FRI 19 - 4 - 2024
 
Date: May 28, 2011
Source: The Daily Star
Sanaa is now divided between bitter and entrenched enemies

By Samia Nakhoul

Reuters

SANAA: Like a Beirut, Belfast or Berlin of old, Sanaa has become a capital divided between entrenched and bitter enemies.
South Sanaa is under the control of President Ali Abdullah Saleh’s security forces, and the north is mainly controlled by General Ali al-Mohsen al-Ahmar, one of Yemen’s most powerful military leaders who defected in March to protesters demanding the end of Saleh’s nearly 33-year-old rule.


Heavily armed soldiers behind barricades, sandbags and checkpoints separate the two sides as they continue a week-long battle that may decide the future of a failing state convulsed by protests for the past four months.
The fighting, pitting forces loyal to Saleh against members of the country’s most powerful tribe, the Hashed led by Sadiq al-Ahmar, was the bloodiest Yemen has seen since anti-government protests began in January.
Sporadic explosions could be heard near the site where thousands of protesters are still camped. Black smoke from mortar fire mixes with the haze of pollution and dust that hangs over the Yemeni capital like a shroud.


Sanaa is shabby and run-down at the best of times but after the months of protests, the barricaded streets have an air of destitution and decay with mounds of uncollected rubbish, swamps and leaking sewage as the principal features.
Queues outside petrol stations, banks and food shops testify to the fear gripping the capital of 2.5 million. Several electronic and clothes shops were open but few buyers were around except those shopping for food.
Now that fighting is escalating after a tense but mostly contained standoff between Saleh’s supporters and opponents, panic is beginning to grip the city.
Residents are fleeing Sanaa by the hundreds, hurriedly fastening possessions to the roofs of cars, hoping to escape the violence that has killed more than 80 people since Monday.


“I fear war. This is why I bought a bag of flour, rice, beans and canned cheese to ensure we have food,” said Mansour al-Fayed as he shopped.
Supermarket owners said the influx of residents wanting to buy food provisions has doubled over the past two days, with sales of essential items such as rice, sugar, and beans equaling a month’s worth in normal times.
But in a country where 40 percent of the population live on only two dollars a day, not many people can afford to stock up on food. Many destitute Yemenis simply rely on mosques and charities to survive.
Even before the popular uprising started to bring Yemen to a halt, its economy was prostrate. Now four months of unrest have cost the economy $5 billion and decimated one of Yemen’s main foreign currency earners by keeping tourists away.

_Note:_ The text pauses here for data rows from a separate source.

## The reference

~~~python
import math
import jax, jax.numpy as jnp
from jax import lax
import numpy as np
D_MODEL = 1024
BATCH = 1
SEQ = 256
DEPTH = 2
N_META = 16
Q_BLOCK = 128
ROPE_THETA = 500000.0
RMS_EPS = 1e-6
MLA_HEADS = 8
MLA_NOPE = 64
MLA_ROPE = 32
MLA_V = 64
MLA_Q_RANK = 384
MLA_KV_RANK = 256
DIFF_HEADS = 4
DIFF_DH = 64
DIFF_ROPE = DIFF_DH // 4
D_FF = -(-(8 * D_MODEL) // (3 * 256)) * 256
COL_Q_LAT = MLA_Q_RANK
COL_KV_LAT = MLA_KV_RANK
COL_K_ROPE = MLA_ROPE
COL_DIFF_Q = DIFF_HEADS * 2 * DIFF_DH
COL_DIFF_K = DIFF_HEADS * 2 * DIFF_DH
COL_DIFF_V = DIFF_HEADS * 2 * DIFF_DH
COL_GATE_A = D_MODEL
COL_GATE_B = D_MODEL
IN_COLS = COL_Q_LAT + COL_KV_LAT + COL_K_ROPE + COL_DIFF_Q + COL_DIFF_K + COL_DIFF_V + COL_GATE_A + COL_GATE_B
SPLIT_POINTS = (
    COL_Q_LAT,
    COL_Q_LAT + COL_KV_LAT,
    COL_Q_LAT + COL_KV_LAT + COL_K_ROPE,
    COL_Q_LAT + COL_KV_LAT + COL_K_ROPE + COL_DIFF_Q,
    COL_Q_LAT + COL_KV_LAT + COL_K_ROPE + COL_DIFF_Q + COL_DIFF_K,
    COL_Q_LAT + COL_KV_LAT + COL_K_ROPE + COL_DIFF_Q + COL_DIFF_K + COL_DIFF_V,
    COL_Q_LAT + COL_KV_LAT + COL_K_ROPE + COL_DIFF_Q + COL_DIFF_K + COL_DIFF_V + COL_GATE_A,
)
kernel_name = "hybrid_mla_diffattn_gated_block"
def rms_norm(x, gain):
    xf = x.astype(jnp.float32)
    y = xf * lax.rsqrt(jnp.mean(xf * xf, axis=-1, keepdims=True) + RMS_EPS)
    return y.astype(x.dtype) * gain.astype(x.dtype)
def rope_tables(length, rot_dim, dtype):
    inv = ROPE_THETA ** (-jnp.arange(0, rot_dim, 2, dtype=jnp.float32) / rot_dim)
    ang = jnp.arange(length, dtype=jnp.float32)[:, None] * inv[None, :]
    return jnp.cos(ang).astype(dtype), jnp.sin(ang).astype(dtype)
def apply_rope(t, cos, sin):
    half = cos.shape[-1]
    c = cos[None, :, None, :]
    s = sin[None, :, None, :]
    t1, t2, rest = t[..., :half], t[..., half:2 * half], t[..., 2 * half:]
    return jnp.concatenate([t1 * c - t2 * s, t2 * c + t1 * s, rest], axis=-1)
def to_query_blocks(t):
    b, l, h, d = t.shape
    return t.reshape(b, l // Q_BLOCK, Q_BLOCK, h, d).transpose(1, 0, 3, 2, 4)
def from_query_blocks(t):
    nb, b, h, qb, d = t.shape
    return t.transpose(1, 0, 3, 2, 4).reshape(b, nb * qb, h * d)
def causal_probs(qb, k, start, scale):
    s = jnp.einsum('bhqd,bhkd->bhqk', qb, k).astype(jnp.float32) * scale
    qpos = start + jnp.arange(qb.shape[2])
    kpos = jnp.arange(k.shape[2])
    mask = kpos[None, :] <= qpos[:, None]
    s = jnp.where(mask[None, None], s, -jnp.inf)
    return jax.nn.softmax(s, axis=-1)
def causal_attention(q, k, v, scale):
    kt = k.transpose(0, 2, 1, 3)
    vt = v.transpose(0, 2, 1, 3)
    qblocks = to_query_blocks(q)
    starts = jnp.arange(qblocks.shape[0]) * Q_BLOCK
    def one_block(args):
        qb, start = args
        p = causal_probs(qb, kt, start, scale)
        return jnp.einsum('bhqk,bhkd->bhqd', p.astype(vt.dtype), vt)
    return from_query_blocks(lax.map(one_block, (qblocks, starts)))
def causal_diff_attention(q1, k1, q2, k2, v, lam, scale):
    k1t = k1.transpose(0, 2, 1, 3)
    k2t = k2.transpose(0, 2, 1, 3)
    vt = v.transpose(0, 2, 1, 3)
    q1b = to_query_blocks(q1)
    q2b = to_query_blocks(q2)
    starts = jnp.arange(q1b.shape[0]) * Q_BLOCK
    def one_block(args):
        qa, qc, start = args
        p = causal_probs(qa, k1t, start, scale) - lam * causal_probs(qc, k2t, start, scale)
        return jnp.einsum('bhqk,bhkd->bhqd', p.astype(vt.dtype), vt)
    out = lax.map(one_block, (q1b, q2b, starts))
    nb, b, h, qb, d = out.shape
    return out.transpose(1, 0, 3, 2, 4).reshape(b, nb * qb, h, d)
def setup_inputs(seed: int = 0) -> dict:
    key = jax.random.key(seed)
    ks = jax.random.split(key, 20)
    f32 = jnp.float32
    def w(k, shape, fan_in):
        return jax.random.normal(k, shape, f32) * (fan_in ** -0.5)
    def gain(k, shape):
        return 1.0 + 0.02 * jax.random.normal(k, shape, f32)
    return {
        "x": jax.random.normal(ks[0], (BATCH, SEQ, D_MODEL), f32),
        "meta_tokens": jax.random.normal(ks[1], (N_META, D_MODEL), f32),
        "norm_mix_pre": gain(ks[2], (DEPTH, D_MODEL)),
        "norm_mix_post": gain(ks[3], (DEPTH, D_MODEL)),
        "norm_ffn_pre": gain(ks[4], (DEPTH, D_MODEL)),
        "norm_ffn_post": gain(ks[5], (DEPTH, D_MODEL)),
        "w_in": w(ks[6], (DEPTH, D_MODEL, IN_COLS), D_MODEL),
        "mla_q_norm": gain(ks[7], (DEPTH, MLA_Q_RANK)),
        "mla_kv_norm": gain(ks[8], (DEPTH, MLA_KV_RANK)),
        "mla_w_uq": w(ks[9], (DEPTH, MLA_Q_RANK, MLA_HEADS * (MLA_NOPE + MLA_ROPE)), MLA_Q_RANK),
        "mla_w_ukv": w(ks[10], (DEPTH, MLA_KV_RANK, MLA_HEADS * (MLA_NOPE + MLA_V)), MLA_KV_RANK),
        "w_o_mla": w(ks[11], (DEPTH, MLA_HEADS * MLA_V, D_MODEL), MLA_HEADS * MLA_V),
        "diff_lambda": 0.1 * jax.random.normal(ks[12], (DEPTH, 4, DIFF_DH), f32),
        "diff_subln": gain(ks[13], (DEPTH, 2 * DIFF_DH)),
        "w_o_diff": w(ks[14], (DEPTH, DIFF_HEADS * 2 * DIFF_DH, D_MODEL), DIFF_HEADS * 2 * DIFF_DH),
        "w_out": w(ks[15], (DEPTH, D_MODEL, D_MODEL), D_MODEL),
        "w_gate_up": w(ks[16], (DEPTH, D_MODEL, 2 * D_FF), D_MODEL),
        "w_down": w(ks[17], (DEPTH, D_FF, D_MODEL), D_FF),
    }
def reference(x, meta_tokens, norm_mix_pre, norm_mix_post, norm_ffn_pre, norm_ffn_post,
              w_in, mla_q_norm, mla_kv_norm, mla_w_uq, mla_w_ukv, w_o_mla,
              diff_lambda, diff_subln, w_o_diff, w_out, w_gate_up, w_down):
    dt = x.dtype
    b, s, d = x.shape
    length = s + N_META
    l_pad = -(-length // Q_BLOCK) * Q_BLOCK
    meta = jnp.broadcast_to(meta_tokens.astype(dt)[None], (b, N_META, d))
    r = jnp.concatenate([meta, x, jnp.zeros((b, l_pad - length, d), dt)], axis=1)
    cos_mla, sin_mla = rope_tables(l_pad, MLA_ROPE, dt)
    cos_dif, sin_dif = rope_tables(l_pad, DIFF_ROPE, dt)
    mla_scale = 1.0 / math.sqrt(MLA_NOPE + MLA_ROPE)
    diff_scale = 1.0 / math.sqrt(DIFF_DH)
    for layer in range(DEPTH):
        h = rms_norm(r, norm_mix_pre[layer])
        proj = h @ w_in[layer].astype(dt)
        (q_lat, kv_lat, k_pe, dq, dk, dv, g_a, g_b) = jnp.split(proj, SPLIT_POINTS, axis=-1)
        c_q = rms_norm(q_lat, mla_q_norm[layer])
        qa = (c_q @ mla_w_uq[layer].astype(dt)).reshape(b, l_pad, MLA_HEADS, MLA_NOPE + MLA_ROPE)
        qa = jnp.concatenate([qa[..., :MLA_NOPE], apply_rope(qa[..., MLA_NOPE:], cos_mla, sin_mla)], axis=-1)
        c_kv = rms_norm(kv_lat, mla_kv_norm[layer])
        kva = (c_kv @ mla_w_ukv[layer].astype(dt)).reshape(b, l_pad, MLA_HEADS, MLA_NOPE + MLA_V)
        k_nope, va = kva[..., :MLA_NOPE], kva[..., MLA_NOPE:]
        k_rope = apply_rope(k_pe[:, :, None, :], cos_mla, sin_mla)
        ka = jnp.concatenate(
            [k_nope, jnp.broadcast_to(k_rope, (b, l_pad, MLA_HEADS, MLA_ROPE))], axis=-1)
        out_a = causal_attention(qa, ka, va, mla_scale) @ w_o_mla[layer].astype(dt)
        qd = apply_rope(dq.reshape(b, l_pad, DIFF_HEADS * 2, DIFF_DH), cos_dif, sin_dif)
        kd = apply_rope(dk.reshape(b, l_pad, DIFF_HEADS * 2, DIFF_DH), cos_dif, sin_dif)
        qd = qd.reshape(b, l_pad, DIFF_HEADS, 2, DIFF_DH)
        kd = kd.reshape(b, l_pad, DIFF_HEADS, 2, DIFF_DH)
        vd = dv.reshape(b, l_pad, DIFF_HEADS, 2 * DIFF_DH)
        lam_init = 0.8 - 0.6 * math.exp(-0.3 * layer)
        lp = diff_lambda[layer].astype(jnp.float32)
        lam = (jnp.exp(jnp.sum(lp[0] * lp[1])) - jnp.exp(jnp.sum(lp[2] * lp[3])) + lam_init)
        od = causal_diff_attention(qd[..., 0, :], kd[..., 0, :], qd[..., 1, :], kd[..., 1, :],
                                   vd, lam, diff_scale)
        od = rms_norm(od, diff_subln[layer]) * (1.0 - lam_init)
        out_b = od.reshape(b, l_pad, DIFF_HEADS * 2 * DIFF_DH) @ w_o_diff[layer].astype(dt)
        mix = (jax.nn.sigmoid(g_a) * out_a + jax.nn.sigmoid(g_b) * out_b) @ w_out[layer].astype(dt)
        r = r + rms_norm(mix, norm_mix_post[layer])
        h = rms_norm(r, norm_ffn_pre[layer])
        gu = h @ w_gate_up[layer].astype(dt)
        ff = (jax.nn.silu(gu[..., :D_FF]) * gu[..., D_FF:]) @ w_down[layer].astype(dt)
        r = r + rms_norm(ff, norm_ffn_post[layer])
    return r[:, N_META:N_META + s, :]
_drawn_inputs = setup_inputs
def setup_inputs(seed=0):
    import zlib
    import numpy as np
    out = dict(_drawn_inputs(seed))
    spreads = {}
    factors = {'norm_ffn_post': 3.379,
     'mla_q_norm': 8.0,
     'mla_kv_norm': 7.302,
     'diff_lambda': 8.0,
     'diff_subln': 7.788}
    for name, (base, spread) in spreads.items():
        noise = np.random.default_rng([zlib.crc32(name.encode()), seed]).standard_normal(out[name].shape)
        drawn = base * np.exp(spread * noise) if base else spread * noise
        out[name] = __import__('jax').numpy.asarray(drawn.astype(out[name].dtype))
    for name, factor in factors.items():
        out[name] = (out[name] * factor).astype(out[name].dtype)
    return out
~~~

Two thirds of Yemen’s population, already the largest in the peninsula and set to double by 2035, are under 24 years old. The literacy rate is 33 percent for women and 49 percent for men and unemployment stands at around 40 percent.
At the protest camp, where revolutionary songs blared amid multi-colored tents made of plastic sheets, the demonstrators seem almost like a forgotten cause.
Most voiced concern at the turn of events and what they described as Saleh’s readiness to resort to civil war rather than quit peacefully.
“The Ahmar family are part of the revolution and the president is trying to turn it into civil war,” said Ahmad al-Malahi, a 39-year-old medical doctor.


“This president has oppressed us. Imagine with all the resources of Yemen the people live in abject poverty … There is no other people in the peninsula who live under such conditions: poverty, backwardness, unemployment and corruption.
“All the government revenues and all the foreign aid to Yemen are going straight to their [the regime’s] pockets.”
Most said they were determined to continue their protests because they saw no future for their children under Saleh.
“Saleh has destroyed our country and our youths,” said Mohammad al- Jaradi, a retired soldier, 50. “He crushed our future and we accepted our lot but we want to save the future of our sons. This is why we will not back down and won’t be silenced so that ours sons will have a better future.”


Many residents blame Saleh for the woes of this tribal state, awash with weaponry and corruption and racked by a secessionist movement in the south, a Shiite insurrection in the north and a growing Al-Qaeda presence in the center.
They said Saleh favored a one-man, one-family rule, granting monopoly and privileges to his sons, relatives and associates while following a divide-and-rule policy among tribes and factions in order to tighten his grip on power in the country.
“Yemen has been heading to the abyss. Those who have connections get a job and others don’t. Under this government and regime there is no future for us,” said Meshaal Jahhaf, a 22-year-old graduate of languages.